FIG. 1 is a schematic diagram showing an embodiment of the present invention, and FIGS. 2 and 3 are schematic diagrams of the prior art. DESCRIPTION OF SYMBOLS 1... Gas laser tube, 2... Fan, 3... Motor, 4... Heat exchanger, 5... Optical window, 6... Optical system, 7.10... Surface plate, 8... Anti-vibration rubber, 9...
floor, 11... position detection device, 20... air spring, 3
o...Air pressure controller Fig. 2 0 Fig. 1 Fig. 3

Claims (3)

[Claims] (1) An optical system for laser oscillation is fixed on a first surface plate, a second surface plate is fixed on this first surface plate via a vibration absorbing member, and further, an optical system for laser oscillation is fixed on the first surface plate.

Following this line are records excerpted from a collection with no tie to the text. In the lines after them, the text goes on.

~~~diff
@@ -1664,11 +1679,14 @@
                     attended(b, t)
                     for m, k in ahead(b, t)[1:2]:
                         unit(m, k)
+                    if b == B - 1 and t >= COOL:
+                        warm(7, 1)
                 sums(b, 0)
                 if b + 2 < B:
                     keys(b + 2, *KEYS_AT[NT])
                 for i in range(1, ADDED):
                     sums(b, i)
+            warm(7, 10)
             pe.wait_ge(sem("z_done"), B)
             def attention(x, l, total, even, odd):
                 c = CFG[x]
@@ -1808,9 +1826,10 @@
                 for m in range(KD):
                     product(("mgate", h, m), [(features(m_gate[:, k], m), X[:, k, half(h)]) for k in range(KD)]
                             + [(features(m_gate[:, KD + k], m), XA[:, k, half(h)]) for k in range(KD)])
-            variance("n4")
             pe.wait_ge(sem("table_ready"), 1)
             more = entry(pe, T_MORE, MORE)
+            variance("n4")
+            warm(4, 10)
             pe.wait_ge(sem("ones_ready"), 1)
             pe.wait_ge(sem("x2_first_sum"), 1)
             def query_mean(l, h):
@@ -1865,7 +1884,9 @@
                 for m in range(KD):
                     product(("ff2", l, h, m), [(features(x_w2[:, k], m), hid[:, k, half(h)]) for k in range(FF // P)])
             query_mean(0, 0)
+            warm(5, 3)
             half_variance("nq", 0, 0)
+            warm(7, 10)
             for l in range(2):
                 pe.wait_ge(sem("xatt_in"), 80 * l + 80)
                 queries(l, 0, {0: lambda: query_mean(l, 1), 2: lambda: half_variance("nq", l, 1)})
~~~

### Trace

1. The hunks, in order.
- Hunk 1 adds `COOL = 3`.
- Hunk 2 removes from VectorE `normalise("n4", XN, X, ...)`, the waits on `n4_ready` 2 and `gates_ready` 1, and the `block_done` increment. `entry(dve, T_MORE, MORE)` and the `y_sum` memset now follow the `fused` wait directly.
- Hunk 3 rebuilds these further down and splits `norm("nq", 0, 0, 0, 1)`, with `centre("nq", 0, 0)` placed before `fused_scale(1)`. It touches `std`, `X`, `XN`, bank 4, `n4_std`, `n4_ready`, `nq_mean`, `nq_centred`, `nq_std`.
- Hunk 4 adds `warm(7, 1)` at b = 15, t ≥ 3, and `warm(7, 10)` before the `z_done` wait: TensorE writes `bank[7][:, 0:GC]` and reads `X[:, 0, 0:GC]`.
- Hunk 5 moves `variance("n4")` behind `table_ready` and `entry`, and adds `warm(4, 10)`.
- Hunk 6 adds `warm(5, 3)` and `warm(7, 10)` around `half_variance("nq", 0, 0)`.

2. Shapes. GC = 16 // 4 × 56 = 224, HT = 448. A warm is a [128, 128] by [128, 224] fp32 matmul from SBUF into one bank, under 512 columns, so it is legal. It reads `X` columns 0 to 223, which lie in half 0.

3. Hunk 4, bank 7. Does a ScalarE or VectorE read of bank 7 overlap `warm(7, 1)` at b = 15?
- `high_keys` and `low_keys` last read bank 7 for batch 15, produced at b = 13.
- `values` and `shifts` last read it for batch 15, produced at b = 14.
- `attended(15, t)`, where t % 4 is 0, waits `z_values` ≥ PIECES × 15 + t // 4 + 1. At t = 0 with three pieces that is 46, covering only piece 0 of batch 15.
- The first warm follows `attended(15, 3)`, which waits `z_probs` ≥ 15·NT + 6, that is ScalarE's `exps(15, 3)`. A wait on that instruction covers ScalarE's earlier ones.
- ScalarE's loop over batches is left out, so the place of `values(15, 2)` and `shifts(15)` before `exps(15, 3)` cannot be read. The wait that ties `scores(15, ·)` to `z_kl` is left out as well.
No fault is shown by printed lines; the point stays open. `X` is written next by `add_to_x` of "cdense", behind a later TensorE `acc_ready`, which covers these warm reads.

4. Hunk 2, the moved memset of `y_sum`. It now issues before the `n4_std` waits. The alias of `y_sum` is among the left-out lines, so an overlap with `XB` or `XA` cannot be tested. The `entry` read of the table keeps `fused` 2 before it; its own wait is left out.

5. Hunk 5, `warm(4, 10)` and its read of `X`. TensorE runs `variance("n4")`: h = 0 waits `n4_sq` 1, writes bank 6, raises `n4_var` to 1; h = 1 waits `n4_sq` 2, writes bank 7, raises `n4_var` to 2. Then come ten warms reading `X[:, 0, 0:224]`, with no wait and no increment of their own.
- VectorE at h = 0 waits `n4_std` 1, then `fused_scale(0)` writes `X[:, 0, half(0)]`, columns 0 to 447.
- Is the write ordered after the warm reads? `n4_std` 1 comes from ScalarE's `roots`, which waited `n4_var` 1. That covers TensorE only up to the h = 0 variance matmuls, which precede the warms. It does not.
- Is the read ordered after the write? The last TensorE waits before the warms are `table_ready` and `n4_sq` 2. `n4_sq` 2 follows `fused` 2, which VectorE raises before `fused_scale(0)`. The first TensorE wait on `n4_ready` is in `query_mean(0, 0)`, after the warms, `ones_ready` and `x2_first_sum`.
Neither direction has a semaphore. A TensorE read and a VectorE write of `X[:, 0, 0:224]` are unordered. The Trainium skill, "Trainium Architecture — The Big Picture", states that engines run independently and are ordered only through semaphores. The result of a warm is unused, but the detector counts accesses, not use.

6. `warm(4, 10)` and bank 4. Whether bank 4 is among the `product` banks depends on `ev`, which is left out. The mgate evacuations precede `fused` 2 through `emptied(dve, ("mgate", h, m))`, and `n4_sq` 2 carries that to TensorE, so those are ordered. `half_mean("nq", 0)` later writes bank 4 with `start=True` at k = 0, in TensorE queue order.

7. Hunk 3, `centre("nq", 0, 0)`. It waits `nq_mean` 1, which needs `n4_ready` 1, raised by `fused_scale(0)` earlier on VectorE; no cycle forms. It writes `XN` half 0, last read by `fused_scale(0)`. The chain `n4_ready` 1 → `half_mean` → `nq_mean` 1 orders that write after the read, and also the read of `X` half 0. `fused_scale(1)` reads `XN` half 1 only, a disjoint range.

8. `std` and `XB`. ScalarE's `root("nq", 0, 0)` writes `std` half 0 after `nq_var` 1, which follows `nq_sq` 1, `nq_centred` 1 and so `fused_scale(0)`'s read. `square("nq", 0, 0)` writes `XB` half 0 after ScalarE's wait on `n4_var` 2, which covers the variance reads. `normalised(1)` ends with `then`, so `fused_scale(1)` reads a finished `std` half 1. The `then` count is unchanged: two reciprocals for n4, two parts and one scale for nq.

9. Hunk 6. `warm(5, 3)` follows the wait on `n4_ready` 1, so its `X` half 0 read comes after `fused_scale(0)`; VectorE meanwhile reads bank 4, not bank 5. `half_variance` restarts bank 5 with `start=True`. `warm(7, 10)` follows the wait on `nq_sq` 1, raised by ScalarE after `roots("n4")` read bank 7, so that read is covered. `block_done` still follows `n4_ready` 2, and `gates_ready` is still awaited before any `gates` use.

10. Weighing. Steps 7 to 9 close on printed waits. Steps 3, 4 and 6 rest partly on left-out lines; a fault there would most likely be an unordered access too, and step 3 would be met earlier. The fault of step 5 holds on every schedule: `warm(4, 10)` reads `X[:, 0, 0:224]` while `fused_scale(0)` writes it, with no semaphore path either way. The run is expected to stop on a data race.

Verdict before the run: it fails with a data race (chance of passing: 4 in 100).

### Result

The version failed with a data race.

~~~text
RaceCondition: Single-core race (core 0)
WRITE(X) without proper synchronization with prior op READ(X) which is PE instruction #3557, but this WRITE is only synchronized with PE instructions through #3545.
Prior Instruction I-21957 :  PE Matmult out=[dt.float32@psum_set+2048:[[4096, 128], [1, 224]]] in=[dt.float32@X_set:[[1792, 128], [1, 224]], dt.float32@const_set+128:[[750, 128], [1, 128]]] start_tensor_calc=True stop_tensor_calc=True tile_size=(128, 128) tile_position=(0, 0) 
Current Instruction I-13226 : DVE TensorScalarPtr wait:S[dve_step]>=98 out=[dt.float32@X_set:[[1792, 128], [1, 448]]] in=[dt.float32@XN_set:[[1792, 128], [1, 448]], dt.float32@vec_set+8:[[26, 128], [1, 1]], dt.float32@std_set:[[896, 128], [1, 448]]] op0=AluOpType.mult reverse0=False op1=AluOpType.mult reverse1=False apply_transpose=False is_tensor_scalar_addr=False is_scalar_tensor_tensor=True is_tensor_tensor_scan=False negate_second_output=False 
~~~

A gas laser device characterized in that a gas laser tube having a built-in fan for circulating laser gas on a panel and a motor for driving the fan are fixed. (2) The gas laser device according to claim (1), wherein the vibrating member is an air spring. (3) a position detecting means for detecting the relative position between the gas laser tube on the second surface plate and the optical system on the first surface plate; and adjusting the air pressure of the air spring according to the output of the position detecting means. The gas laser device according to claim 2, further comprising: an air pressure adjusting means for adjusting.